TOUTES ces informations ne sont pas contrôlables ou très peu. Il y aura toujours des informations qui nous échappent et qui :

-influencent l'entretien

-influencent la relation

-influencent les réponses

-influencent l'implication

 

Il faut en avoir conscience afin de se protéger, protéger l'autre pour ne pas avoir une attitude perçue comme violente (car renvoie trop de choses) et également en être pleinement conscient pour savoir si cette action va fonctionner ou pas et savoir pourquoi cela n'a pas pu se mettre en place. Parfois la réponse est dans notre attitude, la façon dont on s'occupe de la situation, notre intervention trop too much ou pas assez !

La conclusion : A soigner, je reprend mes informations importantes, j'ouvre avec ma réflexion théorie ou fait, comment poursuivre le travail avec l'usager ?

----> Il faut penser à la pérennisation !!!!!

 

La chronologie dans l'écrit :

La chronologie d'une situation t'aidera pour le plan et la construction de l'écrit mais rien de sera retranscrit date par date. La chronologie doit être un outil pour t'aider dans la construction et la mémorisation des données. Ainsi avant de rédiger, tu te remémore les premières rencontres, le déroulé des événements, ce qui s'est dit.

Mais en aucun cas, tu n'écriras cela :

En octobre 2013 Monsieur D m'informe que son fils ( Benjamin) ne s'alimente pas correctement et prendrait, selon les propos de Monsieur D, des « tranquillisants ». En novembre 2013 lors de notre quatrième entretien j’apprends que Benjamin aurait consommé de la drogue, selon Monsieur D il s'agit de « LSD ». En janvier 2014 Monsieur ne répond plus au téléphone et ne se présente plus aux entretiens. Il téléphonera à la fin du mois, pour m'annoncer le décès de son fils, survenu le 25 janvier.

En haut, les données sont mis côte à côte, pas de liaison, tout est chronologique et la lecture n'est pas fluide.

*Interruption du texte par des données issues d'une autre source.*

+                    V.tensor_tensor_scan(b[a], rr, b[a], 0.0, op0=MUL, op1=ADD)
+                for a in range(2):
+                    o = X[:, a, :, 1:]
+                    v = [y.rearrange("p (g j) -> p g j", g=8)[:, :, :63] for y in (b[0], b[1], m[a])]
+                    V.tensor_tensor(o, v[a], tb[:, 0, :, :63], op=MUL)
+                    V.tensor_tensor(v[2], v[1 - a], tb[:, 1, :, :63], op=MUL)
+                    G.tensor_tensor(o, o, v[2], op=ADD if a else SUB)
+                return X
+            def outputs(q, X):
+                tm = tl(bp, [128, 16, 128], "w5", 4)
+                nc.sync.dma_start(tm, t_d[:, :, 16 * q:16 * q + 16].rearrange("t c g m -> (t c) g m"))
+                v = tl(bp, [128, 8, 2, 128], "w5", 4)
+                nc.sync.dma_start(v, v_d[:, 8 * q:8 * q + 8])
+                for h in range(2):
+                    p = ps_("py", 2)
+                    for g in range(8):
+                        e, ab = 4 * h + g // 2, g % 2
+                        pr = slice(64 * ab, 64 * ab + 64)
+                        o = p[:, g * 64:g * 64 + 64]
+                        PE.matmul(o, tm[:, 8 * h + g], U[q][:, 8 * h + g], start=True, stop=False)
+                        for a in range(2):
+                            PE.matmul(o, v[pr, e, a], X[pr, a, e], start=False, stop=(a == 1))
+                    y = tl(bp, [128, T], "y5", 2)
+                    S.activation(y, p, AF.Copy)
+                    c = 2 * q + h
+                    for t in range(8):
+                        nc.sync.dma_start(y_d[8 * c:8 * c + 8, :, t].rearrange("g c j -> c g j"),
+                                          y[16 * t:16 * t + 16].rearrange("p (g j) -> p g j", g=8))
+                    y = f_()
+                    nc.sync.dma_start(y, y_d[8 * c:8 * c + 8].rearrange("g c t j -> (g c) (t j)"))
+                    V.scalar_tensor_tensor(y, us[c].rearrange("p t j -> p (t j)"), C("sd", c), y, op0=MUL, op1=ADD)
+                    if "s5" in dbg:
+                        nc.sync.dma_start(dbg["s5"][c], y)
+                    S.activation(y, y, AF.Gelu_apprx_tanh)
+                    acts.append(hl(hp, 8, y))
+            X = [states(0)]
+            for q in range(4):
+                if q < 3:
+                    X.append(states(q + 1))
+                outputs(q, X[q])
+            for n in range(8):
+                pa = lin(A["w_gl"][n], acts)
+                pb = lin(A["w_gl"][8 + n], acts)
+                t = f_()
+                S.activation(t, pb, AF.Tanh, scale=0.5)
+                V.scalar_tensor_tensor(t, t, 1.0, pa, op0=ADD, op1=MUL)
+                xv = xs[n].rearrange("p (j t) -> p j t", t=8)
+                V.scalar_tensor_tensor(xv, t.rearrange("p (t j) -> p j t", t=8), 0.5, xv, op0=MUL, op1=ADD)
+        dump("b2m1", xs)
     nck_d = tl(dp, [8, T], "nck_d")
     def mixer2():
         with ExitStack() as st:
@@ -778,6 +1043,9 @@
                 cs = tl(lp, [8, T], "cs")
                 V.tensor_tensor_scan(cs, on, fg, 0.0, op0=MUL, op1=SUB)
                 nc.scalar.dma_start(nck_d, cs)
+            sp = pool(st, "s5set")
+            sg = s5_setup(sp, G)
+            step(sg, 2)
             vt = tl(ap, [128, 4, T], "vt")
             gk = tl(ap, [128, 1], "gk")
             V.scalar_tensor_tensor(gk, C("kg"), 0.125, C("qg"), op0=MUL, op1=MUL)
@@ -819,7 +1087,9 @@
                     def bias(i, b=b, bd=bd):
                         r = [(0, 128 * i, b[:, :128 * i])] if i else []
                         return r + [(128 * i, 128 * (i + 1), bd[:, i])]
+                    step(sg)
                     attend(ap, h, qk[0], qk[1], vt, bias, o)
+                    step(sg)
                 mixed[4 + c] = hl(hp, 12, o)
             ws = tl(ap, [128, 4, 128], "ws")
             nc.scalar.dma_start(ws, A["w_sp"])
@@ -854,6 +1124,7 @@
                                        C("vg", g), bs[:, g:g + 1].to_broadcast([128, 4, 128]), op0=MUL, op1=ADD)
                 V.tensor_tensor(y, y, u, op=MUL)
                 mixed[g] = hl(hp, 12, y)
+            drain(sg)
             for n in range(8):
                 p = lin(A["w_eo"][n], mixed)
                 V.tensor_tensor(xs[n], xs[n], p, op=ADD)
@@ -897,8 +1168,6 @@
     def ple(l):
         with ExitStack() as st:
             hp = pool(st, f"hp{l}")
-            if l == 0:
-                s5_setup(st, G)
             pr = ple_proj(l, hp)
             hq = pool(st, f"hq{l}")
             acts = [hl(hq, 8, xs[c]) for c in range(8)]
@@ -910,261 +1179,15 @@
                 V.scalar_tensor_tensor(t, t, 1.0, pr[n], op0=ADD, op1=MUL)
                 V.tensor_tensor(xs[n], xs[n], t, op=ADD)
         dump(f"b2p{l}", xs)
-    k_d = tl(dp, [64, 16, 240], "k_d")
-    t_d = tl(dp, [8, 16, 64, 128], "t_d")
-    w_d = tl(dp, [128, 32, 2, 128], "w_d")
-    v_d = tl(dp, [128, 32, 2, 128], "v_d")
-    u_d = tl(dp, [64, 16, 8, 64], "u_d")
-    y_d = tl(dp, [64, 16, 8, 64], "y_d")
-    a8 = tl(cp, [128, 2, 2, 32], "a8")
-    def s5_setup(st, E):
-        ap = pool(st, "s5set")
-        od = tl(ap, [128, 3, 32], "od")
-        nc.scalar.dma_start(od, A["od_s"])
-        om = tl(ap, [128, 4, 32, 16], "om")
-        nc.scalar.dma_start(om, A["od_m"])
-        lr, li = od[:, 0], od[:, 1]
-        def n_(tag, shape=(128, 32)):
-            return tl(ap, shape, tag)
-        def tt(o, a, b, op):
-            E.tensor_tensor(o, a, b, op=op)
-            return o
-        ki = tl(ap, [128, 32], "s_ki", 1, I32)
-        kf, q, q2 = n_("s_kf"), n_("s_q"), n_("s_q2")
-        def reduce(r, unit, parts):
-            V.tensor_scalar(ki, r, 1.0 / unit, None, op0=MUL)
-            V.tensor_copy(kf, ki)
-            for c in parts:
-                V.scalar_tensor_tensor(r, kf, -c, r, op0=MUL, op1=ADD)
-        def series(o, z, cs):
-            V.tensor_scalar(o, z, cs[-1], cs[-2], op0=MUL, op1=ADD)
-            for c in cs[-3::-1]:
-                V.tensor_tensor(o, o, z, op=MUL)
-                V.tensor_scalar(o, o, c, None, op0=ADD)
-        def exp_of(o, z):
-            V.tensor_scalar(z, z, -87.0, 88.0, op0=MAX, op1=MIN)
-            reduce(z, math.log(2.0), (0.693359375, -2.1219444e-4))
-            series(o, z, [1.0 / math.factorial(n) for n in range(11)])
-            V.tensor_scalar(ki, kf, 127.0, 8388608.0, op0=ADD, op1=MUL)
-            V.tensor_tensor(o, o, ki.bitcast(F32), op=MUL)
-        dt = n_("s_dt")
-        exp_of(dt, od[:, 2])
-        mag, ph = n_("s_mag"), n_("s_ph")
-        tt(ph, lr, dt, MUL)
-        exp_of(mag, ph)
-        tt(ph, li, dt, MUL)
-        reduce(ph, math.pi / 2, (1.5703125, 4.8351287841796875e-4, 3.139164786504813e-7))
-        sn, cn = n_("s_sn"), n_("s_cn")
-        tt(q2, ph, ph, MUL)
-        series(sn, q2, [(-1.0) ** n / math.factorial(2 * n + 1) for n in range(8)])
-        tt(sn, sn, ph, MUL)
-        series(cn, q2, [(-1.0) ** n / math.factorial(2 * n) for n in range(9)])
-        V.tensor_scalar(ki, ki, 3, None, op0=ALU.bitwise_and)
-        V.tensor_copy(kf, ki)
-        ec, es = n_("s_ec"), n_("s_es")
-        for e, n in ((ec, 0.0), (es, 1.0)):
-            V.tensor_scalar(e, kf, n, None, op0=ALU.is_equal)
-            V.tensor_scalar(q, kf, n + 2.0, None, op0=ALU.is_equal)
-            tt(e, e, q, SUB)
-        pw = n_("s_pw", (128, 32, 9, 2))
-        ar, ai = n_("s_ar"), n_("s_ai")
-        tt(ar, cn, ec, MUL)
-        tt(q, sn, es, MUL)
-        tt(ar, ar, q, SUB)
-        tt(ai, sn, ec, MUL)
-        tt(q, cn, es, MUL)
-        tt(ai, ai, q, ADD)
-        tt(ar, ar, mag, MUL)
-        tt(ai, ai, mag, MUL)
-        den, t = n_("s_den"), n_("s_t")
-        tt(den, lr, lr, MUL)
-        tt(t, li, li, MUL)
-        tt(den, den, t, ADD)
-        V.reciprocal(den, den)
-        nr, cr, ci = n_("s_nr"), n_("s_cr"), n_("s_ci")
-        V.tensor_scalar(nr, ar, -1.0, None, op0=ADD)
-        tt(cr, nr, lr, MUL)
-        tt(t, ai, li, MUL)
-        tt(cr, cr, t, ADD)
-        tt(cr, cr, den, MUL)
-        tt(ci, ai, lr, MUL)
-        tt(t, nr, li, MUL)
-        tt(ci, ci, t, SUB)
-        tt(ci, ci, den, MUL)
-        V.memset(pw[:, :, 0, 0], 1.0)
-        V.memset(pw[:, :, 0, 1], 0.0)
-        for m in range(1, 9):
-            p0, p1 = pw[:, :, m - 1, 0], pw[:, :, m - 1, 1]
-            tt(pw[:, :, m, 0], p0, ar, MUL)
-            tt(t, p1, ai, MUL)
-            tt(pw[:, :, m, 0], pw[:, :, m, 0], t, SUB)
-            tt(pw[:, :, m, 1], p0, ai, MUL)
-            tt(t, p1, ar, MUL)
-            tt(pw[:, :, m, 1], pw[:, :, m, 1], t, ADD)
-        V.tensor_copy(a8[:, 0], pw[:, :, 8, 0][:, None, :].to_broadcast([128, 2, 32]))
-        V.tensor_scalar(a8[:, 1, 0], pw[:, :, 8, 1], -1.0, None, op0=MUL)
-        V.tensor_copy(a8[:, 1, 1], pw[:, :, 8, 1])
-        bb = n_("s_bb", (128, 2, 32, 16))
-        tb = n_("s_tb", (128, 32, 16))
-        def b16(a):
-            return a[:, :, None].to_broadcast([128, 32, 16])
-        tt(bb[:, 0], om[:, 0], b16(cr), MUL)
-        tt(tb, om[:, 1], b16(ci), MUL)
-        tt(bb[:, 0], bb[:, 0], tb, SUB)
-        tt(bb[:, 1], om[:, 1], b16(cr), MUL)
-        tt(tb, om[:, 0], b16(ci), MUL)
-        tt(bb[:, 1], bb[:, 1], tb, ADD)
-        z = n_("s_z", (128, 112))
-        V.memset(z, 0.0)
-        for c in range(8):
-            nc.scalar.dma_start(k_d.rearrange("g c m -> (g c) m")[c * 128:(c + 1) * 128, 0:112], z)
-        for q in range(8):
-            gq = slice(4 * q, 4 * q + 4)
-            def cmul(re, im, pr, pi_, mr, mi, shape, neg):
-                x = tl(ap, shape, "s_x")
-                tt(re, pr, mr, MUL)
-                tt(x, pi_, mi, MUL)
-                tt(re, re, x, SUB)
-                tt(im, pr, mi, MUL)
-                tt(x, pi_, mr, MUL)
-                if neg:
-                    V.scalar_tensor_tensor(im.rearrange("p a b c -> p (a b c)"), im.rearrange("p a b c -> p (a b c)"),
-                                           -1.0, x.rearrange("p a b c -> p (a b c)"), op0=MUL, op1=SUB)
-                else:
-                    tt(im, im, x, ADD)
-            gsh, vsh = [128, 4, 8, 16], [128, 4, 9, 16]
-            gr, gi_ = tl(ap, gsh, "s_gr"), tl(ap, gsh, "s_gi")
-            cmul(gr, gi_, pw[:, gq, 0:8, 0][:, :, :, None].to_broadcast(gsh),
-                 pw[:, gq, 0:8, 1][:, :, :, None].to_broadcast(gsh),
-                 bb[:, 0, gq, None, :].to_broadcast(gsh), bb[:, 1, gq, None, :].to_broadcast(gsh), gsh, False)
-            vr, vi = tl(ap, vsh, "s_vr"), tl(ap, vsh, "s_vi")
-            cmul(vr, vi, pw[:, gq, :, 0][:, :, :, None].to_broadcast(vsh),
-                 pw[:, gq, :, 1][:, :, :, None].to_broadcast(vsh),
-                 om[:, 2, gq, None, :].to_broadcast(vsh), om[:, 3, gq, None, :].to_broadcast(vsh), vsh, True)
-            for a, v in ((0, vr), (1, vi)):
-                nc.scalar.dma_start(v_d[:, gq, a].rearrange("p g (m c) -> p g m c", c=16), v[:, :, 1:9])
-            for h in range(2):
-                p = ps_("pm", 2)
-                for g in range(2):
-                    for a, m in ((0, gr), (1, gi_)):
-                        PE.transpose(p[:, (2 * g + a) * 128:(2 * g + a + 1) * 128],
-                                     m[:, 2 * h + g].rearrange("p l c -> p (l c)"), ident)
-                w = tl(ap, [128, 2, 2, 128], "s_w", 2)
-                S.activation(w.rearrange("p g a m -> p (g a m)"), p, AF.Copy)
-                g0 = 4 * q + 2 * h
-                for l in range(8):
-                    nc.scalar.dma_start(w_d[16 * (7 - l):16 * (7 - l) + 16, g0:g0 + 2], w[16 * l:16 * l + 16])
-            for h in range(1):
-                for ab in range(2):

Lors de notre première rencontre, en octobre 2013, Monsieur D aborde très rapidement le sujet qui semble l’inquiéter quotidiennement, celui de son fils Benjamin. Selon Monsieur D, Benjamin consommerait de la drogue, des « tranquillisants » et du « LSD » régulièrement, selon Monsieur D : « deux à trois fois par semaine ». Lors de nos entretiens du mois d'octobre 2013 au mois de janvier 2014, nous aborderons plusieurs fois le sujet. Fin janvier les entretiens avec Monsieur D seront plus espacés, ce dernier ne répondant plus au téléphone ni aux courriers. Monsieur D nous contactera finalement pour nous annoncer le décès de son fils et nous informer de son projet, celui de quitter la région.

 

Les informations sont plus fluides et les dates sont laissées de côté pour donner plus d'importance à l'avancement de la situation et aux données acquises, non pas en novembre, puis en décembre, puis en janvier, MAIS BIEN lors de TOUS les entretiens avec Monsieur D ! On généralise les données que l'on a eu lors des entretiens par de l'entretien ! Quand on fait un écrit professionnel, il faut garder en tête, que c'est la situation globale et les informations globales également qui nous intéresse, pas le récit de la rencontre au jour le jour, comme un journal intime.